* **WHAT IS EXPECTED**: Set down exactly the lines below, starting at the one that contains "import zlib" and ending at the one that contains "out[name] = jnp.asarray(drawn.astype(out[name].dtype))", with both of those lines included and nothing else.

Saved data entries
+ + + +
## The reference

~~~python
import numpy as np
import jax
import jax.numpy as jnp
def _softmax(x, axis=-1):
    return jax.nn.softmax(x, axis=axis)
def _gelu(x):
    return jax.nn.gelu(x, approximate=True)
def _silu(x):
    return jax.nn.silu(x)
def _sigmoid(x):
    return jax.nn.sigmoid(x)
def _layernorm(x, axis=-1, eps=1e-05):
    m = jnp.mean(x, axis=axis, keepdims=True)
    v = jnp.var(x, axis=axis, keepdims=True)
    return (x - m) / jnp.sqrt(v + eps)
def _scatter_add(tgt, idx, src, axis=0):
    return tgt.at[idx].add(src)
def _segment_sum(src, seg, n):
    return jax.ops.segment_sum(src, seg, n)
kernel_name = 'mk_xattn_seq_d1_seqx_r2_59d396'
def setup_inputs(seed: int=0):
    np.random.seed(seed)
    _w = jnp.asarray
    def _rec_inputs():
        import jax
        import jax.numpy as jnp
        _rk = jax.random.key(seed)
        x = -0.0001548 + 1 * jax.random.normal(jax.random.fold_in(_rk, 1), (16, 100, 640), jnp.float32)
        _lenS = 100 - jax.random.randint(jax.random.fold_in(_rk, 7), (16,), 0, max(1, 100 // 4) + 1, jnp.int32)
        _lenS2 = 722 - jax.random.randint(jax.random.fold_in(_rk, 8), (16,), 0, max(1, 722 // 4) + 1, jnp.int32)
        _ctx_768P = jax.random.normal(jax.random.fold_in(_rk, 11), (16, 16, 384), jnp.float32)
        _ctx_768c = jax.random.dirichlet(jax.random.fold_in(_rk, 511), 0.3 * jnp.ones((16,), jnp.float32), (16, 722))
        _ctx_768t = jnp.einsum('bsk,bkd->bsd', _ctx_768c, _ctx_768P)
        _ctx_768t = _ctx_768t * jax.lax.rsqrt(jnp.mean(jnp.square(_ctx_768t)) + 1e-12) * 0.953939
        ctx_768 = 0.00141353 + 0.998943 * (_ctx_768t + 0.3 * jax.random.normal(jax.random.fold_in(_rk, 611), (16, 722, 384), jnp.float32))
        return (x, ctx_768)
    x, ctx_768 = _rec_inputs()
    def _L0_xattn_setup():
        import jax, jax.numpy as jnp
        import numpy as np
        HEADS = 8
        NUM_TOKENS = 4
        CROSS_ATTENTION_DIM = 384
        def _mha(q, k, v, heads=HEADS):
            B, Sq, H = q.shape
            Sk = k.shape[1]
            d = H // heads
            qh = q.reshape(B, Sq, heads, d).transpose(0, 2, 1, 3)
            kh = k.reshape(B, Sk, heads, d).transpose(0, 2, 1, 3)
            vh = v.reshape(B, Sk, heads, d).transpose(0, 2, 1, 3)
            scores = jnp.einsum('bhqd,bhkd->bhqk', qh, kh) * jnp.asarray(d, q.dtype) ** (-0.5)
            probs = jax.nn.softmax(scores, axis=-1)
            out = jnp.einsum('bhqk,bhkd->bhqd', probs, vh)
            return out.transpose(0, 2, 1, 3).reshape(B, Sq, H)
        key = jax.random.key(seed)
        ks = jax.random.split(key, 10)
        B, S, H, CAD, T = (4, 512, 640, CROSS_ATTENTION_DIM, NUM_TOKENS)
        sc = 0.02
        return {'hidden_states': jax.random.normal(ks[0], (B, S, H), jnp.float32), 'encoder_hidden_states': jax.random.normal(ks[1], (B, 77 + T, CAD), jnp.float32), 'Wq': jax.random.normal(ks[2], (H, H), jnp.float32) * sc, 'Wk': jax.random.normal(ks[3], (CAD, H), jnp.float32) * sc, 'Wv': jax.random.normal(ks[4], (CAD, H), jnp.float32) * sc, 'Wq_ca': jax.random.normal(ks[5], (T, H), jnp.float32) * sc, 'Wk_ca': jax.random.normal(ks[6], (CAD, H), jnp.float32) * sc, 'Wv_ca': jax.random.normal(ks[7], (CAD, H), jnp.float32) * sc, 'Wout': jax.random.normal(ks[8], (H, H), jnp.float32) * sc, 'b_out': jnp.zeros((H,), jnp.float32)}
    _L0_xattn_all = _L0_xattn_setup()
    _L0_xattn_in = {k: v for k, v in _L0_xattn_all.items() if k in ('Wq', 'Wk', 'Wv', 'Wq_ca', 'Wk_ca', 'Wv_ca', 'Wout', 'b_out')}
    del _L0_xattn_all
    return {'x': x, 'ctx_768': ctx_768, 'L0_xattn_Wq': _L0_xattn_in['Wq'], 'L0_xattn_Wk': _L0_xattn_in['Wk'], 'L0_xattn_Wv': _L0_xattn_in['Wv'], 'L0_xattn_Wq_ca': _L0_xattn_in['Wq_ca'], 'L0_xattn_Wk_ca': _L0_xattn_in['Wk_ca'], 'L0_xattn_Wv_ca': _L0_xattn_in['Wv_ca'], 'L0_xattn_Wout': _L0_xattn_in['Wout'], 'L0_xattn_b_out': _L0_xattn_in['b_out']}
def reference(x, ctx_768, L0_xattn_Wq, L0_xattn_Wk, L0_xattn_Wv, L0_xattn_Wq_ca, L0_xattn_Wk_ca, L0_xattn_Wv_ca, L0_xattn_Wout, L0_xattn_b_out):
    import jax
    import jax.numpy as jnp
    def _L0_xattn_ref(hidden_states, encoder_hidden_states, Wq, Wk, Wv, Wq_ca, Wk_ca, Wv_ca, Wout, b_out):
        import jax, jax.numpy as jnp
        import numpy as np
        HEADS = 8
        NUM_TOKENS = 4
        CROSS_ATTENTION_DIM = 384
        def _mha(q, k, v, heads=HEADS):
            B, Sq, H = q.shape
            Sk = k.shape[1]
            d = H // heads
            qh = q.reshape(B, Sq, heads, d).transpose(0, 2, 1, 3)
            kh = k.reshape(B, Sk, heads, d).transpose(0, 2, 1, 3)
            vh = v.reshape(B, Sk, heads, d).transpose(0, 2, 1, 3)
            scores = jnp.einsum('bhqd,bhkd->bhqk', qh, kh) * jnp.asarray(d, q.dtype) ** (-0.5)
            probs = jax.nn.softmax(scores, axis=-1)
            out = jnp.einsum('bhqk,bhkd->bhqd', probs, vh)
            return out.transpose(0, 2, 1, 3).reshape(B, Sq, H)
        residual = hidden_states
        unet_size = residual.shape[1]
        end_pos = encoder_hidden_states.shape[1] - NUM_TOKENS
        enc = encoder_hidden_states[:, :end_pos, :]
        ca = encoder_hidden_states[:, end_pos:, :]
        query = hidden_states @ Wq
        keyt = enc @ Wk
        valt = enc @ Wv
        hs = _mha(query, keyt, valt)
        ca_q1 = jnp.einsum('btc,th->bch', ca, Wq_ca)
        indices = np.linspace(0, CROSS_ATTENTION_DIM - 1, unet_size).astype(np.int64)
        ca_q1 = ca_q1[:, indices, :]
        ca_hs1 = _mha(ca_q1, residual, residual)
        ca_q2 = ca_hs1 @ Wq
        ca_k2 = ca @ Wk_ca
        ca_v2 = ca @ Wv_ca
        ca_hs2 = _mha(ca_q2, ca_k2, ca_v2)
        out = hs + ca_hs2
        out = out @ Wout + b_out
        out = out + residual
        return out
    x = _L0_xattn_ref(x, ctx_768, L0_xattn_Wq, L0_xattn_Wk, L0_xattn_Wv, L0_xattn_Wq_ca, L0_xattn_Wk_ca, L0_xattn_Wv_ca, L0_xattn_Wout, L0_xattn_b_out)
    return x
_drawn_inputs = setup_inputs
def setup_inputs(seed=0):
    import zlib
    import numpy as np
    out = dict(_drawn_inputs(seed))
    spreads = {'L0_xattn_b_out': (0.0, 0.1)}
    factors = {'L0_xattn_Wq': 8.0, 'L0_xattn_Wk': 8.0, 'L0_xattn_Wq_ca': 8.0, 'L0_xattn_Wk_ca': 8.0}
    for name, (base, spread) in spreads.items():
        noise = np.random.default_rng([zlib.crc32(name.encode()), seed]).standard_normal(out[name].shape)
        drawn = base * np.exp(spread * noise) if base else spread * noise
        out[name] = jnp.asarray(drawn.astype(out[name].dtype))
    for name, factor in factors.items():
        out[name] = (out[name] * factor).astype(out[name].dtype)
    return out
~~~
+ + + +
* **RESULT**:
    import zlib
    import numpy as np
    out = dict(_drawn_inputs(seed))
    spreads = {'L0_xattn_b_out': (0.0, 0.1)}
    factors = {'L0_xattn_Wq': 8.0, 'L0_xattn_Wk': 8.0, 'L0_xattn_Wq_ca': 8.0, 'L0_xattn_Wk_ca': 8.0}
    for name, (base, spread) in spreads.items():
        noise = np.random.default_rng([zlib.crc32(name.encode()), seed]).standard_normal(out[name].shape)
        drawn = base * np.exp(spread * noise) if base else spread * noise
        out[name] = jnp.asarray(drawn.astype(out[name].dtype))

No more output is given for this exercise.